# ABOUT THIS EXERCISE
For the data below, give again exactly the lines from the one containing "## Afterwards" through the one containing "The forecast was", both ends included, and no others.

# PROVIDED DATA
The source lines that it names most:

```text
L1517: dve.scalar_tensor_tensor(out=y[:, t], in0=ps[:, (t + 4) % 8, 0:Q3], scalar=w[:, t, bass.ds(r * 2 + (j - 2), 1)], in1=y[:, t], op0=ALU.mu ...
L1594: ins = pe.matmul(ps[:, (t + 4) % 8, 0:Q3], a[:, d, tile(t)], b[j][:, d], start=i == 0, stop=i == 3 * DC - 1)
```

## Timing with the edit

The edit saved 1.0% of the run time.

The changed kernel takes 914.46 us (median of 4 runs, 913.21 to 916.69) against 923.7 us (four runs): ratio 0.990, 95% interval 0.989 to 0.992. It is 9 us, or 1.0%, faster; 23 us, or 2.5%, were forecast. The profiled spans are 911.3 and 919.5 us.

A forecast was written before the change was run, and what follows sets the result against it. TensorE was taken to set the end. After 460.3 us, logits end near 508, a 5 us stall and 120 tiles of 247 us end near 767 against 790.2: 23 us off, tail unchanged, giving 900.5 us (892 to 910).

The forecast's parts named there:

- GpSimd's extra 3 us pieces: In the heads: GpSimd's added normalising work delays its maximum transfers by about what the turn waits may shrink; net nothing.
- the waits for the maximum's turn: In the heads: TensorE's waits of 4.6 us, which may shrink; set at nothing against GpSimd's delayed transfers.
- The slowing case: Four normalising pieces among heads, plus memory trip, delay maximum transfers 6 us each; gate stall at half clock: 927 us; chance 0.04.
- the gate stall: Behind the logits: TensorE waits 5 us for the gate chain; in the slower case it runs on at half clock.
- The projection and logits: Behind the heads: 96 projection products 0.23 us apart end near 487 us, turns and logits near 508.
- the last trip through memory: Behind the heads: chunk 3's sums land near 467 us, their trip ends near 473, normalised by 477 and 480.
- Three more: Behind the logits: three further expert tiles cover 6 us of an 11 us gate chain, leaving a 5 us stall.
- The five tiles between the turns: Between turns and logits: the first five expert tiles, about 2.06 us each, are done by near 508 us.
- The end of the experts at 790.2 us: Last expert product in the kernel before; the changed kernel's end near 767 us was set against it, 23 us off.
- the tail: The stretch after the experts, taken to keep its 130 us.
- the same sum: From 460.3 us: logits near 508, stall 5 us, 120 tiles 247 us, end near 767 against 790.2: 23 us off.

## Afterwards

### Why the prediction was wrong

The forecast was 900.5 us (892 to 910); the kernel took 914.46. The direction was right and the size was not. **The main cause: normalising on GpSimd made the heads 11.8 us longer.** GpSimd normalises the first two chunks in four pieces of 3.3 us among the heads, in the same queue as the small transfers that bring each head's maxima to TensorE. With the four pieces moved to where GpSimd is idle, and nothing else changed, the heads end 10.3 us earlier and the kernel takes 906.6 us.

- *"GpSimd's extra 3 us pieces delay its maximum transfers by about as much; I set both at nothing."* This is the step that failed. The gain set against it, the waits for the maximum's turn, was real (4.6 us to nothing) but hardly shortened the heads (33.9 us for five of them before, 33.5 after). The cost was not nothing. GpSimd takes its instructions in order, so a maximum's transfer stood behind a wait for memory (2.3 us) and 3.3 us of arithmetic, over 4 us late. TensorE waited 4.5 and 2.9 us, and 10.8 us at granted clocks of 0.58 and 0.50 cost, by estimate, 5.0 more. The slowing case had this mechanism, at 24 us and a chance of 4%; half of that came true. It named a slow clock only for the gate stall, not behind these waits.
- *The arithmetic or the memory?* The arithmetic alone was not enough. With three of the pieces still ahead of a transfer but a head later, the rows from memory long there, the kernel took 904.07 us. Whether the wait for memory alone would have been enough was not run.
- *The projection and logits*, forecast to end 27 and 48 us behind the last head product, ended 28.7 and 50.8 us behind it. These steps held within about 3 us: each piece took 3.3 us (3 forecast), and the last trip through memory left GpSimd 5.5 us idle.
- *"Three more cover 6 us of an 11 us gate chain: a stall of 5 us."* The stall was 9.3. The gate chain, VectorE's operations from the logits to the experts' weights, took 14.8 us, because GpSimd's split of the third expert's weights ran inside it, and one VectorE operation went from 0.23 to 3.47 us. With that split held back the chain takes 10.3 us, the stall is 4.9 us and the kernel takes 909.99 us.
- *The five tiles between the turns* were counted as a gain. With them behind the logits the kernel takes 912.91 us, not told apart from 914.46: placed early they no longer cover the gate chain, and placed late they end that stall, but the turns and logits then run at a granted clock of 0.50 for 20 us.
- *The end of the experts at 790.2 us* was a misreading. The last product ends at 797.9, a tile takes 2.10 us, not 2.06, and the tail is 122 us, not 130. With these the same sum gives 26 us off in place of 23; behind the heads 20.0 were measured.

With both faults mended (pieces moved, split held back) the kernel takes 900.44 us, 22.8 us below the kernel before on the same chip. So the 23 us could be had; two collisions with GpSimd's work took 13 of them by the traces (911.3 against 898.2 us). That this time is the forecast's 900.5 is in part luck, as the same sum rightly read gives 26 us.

# TASK OUTPUT
## Afterwards

### Why the prediction was wrong

The forecast was 900.5 us (892 to 910); the kernel took 914.46. The direction was right and the size was not. **The main cause: normalising on GpSimd made the heads 11.8 us longer.** GpSimd normalises the first two chunks in four pieces of 3.3 us among the heads, in the same queue as the small transfers that bring each head's maxima to TensorE. With the four pieces moved to where GpSimd is idle, and nothing else changed, the heads end 10.3 us earlier and the kernel takes 906.6 us.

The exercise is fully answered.